(Saved entries)

------------------------------------------------

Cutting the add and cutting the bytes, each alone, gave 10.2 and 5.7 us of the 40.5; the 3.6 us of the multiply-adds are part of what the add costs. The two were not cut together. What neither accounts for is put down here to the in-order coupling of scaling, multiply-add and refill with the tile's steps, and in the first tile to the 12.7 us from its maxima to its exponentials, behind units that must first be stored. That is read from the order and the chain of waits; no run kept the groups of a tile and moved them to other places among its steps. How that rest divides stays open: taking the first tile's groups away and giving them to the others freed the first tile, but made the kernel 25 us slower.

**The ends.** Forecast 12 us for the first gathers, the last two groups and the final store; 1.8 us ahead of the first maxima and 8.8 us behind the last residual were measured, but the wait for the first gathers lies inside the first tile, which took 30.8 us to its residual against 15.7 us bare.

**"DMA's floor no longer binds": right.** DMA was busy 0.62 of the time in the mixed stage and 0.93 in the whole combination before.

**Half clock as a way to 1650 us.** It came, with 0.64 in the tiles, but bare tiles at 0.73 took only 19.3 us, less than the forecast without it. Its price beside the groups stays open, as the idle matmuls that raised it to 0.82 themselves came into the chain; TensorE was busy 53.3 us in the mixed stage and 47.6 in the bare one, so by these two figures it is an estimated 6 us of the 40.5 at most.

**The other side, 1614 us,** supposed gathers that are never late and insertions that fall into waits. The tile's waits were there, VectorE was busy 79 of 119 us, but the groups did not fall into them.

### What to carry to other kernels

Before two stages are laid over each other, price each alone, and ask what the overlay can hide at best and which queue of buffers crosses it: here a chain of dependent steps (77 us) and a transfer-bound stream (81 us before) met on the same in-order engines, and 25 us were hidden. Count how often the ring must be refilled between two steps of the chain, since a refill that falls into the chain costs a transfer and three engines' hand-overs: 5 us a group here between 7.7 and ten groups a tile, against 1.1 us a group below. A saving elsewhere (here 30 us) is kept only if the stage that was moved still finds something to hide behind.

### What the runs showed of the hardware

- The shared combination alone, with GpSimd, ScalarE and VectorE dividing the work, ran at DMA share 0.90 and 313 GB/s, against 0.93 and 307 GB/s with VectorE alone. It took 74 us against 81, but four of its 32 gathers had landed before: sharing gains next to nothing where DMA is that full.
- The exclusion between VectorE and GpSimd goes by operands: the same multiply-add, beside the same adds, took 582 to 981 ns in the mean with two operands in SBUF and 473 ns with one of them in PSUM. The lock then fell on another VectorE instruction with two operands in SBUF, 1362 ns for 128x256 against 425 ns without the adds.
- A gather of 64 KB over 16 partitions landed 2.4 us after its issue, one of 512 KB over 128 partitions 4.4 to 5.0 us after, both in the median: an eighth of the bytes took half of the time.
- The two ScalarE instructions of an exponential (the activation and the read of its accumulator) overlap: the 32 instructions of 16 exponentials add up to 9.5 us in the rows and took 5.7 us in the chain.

------------------------------------------------

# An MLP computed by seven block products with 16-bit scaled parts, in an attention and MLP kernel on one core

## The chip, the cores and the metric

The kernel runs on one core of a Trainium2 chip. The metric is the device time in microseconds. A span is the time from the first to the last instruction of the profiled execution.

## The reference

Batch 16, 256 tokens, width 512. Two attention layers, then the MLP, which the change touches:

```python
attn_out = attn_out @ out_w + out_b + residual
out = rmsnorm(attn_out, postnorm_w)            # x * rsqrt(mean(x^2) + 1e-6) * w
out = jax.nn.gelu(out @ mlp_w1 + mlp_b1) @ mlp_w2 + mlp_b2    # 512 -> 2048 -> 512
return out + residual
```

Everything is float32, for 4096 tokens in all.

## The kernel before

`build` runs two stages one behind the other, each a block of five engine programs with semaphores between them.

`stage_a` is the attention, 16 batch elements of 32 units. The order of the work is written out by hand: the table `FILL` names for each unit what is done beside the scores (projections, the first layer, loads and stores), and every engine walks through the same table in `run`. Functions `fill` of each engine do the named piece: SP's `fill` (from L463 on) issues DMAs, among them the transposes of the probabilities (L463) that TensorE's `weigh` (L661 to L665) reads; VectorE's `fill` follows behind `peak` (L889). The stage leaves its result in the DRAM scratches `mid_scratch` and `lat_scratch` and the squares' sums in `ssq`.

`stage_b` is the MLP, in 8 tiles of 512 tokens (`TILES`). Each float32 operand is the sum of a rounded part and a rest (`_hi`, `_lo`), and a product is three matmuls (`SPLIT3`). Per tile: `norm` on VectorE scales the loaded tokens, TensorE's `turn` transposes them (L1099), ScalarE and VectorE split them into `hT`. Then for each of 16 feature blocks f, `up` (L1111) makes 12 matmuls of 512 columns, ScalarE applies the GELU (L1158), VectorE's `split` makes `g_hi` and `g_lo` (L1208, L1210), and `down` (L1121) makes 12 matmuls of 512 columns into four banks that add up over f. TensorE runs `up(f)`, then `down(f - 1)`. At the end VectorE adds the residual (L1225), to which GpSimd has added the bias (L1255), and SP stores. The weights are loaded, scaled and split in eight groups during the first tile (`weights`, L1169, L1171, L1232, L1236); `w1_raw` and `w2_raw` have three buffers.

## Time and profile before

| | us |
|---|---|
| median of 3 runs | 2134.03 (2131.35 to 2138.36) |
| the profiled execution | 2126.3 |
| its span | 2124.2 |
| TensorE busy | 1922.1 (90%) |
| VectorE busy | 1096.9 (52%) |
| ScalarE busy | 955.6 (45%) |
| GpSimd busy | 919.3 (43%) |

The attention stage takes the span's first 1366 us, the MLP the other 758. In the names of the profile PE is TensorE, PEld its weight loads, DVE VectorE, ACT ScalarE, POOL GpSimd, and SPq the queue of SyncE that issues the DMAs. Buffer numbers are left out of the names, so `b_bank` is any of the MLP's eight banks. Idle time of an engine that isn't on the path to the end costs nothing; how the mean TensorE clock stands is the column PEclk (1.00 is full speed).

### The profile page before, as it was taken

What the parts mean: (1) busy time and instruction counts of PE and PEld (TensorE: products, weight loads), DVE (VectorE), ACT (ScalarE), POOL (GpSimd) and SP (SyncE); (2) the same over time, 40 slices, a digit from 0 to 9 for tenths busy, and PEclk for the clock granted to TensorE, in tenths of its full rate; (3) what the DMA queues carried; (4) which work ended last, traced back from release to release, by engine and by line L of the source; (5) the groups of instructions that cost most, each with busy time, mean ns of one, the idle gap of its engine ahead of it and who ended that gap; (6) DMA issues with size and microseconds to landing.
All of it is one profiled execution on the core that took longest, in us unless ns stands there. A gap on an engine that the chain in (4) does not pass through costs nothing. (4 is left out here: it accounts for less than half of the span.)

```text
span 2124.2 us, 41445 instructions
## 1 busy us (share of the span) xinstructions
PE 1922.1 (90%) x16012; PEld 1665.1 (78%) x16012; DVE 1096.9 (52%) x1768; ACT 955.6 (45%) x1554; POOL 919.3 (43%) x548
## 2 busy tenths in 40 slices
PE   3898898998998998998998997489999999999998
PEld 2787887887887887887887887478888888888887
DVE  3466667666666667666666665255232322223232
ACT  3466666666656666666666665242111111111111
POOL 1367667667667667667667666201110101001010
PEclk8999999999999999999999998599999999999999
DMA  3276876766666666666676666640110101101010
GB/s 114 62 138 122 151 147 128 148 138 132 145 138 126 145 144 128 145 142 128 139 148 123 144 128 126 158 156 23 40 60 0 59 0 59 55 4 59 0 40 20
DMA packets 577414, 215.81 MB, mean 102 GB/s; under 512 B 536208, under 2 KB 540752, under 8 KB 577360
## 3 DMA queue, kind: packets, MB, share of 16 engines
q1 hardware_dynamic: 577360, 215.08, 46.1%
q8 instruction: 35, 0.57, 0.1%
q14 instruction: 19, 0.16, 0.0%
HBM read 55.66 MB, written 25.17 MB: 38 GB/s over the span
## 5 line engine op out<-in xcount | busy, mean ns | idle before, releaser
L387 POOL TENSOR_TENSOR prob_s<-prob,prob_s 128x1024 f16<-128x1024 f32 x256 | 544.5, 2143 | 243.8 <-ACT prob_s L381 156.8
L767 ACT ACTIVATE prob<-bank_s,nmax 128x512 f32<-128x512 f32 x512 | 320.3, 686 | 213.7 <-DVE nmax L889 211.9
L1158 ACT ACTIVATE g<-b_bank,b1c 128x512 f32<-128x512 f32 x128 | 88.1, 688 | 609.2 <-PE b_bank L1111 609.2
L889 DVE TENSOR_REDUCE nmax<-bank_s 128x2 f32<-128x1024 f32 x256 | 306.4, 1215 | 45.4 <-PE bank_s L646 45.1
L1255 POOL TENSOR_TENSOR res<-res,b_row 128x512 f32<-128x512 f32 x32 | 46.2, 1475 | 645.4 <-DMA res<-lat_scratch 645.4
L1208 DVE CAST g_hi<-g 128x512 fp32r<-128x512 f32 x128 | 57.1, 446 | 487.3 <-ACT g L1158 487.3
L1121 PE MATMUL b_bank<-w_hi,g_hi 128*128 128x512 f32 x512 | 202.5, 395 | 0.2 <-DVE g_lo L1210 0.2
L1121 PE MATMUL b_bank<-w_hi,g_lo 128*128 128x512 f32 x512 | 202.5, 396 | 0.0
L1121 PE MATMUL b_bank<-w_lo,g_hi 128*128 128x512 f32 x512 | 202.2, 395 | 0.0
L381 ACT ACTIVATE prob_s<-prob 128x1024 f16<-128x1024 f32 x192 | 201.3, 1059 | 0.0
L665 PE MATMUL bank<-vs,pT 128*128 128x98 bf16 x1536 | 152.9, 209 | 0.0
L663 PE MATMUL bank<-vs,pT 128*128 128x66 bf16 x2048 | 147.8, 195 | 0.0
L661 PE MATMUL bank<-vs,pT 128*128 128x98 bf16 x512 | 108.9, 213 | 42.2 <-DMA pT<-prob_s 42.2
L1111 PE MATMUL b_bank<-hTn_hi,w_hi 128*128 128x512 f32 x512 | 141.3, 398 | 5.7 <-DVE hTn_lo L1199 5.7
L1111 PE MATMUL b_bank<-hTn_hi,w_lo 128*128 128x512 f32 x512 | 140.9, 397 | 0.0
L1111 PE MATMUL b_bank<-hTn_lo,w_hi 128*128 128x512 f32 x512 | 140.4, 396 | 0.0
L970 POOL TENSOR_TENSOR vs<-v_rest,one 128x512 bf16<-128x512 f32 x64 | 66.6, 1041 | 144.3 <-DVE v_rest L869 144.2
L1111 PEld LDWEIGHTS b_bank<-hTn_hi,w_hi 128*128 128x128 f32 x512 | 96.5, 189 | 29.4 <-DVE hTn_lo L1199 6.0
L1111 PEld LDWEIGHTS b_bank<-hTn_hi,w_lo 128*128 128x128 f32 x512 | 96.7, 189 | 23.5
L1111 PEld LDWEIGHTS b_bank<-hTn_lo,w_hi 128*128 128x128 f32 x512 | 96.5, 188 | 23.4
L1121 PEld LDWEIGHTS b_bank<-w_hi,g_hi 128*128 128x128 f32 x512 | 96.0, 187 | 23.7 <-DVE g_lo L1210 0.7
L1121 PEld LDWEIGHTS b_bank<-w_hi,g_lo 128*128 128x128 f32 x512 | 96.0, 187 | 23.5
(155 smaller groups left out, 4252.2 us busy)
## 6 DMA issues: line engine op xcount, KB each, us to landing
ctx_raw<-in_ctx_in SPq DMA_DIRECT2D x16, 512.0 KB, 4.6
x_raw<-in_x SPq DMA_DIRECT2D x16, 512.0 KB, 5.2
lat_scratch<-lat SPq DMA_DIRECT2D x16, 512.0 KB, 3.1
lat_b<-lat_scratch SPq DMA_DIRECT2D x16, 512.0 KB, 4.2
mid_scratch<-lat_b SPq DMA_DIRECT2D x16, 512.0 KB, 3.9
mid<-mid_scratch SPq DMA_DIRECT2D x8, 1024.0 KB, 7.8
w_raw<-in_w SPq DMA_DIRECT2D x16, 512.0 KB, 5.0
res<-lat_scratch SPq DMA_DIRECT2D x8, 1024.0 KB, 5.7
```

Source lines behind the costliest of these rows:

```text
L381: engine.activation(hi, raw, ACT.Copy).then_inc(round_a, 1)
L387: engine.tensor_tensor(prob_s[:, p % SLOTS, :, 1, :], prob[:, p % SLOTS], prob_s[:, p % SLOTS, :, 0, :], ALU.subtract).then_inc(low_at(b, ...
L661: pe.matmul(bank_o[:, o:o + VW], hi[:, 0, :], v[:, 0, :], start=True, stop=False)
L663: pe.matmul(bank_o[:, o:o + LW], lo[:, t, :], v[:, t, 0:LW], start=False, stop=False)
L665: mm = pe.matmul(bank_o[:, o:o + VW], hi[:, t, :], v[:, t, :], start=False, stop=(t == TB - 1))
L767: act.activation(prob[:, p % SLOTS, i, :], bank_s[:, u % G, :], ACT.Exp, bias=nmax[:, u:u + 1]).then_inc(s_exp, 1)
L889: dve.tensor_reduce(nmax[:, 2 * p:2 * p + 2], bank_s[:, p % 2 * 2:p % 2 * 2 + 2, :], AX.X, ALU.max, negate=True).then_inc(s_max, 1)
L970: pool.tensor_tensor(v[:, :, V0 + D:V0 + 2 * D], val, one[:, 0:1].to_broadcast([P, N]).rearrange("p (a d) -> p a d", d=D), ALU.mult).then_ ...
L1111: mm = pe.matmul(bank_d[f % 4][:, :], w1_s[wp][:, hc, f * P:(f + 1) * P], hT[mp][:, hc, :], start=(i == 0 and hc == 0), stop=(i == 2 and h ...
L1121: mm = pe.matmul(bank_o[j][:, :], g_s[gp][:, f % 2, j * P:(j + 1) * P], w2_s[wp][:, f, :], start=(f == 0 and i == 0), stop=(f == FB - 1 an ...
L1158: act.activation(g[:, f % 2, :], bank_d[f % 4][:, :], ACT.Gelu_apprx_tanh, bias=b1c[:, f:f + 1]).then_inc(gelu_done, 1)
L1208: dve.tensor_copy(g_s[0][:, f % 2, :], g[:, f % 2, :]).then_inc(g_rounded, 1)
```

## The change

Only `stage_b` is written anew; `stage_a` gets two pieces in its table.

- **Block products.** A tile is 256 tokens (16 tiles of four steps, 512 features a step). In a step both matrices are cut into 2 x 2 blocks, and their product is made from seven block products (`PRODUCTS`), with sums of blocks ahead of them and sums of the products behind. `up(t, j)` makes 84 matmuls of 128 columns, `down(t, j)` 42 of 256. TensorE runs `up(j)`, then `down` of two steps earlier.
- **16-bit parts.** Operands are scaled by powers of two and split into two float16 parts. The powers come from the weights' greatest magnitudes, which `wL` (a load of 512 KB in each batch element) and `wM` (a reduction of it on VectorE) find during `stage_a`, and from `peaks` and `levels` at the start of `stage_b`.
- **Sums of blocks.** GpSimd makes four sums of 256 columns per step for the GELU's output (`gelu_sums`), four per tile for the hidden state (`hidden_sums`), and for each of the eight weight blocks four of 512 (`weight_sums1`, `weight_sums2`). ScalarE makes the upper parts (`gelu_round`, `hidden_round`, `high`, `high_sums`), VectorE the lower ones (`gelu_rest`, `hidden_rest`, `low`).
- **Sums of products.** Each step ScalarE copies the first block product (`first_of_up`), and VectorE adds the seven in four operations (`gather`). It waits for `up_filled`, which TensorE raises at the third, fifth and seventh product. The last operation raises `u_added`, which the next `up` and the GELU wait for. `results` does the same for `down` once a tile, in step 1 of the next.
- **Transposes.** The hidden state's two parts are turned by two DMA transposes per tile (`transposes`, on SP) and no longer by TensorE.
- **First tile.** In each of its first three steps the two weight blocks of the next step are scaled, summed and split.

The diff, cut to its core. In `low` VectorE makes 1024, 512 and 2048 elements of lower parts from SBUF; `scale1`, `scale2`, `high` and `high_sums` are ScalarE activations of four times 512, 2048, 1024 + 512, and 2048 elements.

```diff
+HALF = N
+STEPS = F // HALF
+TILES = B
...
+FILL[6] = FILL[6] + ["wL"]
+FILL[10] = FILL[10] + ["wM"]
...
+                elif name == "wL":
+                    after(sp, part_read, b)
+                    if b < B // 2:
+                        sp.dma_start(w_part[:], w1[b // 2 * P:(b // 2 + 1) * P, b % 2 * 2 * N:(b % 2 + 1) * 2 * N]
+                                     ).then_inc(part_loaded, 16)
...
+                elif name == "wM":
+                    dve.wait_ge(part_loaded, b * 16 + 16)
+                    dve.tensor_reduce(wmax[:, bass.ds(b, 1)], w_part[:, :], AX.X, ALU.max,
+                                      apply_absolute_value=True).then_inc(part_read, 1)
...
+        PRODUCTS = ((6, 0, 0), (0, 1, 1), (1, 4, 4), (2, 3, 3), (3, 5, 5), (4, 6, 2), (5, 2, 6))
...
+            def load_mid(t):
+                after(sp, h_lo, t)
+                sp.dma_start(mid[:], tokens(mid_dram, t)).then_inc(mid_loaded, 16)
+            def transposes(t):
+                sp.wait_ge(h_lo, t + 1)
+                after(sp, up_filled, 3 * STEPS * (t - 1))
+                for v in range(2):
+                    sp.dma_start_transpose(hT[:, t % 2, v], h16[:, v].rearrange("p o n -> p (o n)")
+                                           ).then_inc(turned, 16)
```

------------------------------------------------

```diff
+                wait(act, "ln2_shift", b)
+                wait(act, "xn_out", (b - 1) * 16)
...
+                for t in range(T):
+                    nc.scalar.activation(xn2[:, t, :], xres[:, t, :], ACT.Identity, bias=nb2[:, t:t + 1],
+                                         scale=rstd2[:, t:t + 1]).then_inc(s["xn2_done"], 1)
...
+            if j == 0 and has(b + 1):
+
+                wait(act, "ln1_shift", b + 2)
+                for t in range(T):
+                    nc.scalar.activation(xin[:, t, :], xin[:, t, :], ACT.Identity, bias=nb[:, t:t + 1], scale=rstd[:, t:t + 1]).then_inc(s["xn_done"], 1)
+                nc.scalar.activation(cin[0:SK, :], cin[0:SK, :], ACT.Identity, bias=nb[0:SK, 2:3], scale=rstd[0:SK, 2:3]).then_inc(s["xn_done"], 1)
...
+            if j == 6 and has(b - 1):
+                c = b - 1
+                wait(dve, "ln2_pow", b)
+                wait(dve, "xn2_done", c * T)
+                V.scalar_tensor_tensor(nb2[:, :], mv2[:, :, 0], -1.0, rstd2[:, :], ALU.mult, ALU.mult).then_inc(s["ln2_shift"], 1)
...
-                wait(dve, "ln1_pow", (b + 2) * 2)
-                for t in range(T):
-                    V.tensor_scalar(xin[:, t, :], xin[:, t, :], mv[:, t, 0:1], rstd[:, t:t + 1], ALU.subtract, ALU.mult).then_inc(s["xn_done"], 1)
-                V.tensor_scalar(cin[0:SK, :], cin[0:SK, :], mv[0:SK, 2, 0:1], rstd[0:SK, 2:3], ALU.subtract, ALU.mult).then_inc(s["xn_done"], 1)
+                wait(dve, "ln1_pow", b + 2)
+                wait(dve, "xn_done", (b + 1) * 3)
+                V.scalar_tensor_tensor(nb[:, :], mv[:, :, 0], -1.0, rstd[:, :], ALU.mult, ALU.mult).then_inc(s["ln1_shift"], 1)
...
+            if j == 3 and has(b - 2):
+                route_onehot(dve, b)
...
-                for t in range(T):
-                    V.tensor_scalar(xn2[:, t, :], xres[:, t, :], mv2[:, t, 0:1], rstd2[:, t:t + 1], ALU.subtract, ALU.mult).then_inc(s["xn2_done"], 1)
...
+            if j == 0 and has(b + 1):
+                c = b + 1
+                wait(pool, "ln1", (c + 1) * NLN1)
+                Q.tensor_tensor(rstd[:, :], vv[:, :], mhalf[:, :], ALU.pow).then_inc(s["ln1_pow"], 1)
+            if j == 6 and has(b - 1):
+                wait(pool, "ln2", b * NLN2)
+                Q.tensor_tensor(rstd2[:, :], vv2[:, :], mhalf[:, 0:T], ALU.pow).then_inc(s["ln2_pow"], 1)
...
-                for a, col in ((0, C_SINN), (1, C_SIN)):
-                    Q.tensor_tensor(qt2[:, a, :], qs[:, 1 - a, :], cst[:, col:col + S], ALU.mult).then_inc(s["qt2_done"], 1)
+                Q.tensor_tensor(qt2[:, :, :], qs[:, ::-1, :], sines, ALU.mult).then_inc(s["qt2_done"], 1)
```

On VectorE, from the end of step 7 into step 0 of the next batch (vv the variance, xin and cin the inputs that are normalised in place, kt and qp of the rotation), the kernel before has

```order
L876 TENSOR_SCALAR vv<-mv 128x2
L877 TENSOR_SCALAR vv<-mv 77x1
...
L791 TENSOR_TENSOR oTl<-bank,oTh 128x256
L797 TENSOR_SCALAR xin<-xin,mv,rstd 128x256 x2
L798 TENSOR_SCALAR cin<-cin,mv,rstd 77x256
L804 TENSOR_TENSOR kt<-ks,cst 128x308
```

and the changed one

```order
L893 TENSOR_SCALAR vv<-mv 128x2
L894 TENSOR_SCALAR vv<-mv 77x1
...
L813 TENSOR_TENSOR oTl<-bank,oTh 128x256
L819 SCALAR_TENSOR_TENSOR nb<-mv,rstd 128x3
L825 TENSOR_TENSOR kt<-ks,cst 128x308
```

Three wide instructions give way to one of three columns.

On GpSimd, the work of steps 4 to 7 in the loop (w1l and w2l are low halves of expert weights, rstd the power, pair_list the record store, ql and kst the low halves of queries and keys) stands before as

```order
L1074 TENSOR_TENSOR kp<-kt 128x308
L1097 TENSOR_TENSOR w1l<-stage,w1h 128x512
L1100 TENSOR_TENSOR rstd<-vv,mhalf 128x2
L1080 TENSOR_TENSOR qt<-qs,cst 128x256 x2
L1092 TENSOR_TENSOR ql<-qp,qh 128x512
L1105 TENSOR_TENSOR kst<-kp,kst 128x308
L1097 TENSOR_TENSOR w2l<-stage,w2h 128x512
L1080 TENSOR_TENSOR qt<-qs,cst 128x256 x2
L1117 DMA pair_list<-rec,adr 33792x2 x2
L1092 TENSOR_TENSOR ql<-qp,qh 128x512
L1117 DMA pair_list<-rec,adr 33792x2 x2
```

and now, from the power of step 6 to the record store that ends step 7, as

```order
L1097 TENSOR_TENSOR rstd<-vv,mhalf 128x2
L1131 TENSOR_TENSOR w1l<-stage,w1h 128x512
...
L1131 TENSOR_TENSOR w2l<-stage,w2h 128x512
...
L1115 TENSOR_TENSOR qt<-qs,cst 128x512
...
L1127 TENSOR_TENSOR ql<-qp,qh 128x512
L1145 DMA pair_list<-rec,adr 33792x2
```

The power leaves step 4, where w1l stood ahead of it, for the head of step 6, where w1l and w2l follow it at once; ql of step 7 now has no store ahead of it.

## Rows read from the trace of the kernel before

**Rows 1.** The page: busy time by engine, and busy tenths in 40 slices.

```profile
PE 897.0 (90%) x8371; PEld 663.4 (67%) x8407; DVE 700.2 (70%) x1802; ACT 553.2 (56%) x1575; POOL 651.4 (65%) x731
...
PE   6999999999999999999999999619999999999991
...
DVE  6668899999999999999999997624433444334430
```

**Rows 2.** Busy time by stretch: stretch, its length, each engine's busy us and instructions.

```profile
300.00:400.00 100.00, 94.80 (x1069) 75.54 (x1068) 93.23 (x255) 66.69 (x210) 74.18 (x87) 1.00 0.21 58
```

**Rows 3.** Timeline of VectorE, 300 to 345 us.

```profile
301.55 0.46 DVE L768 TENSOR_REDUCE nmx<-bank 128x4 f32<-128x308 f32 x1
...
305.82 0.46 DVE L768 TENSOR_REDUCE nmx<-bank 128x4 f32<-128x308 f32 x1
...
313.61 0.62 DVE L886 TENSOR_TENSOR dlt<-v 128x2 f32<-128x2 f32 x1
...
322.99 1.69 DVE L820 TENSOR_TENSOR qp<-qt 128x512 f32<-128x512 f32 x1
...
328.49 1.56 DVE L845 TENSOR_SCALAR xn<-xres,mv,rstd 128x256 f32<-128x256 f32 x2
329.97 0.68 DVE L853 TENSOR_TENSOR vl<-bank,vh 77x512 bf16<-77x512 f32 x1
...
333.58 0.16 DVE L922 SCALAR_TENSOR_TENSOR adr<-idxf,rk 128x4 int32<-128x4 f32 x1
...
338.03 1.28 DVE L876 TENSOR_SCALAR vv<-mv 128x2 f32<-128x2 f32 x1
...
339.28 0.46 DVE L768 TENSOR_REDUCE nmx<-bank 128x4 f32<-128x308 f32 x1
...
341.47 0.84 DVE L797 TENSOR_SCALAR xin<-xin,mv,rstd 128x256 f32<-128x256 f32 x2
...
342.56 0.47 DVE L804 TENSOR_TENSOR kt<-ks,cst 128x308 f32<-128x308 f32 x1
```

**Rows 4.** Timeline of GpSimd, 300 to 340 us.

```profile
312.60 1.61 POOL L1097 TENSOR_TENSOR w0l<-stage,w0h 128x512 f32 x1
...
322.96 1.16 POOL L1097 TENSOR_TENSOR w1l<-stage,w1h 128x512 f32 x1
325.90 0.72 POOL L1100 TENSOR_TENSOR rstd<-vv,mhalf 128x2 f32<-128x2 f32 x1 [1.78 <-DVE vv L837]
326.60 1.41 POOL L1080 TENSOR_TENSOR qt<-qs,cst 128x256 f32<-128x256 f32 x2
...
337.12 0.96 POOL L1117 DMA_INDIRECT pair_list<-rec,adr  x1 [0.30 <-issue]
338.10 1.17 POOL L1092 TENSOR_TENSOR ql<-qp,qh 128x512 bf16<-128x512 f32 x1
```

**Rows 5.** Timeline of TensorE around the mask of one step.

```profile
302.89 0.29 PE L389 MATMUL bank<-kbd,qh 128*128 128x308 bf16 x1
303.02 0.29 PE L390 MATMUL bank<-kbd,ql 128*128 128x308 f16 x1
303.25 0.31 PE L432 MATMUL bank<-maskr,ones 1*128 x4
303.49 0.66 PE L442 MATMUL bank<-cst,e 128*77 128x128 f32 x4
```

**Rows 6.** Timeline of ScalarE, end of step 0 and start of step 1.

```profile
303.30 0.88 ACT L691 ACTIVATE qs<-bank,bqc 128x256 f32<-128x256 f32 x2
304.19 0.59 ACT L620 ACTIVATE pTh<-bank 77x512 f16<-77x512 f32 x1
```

------------------------------------------------

(What needs to be done)
Reproduce each line of the entries in which the word "record" is found.

(Response for this exercise)
On GpSimd, the work of steps 4 to 7 in the loop (w1l and w2l are low halves of expert weights, rstd the power, pair_list the record store, ql and kst the low halves of queries and keys) stands before as
and now, from the power of step 6 to the record store that ends step 7, as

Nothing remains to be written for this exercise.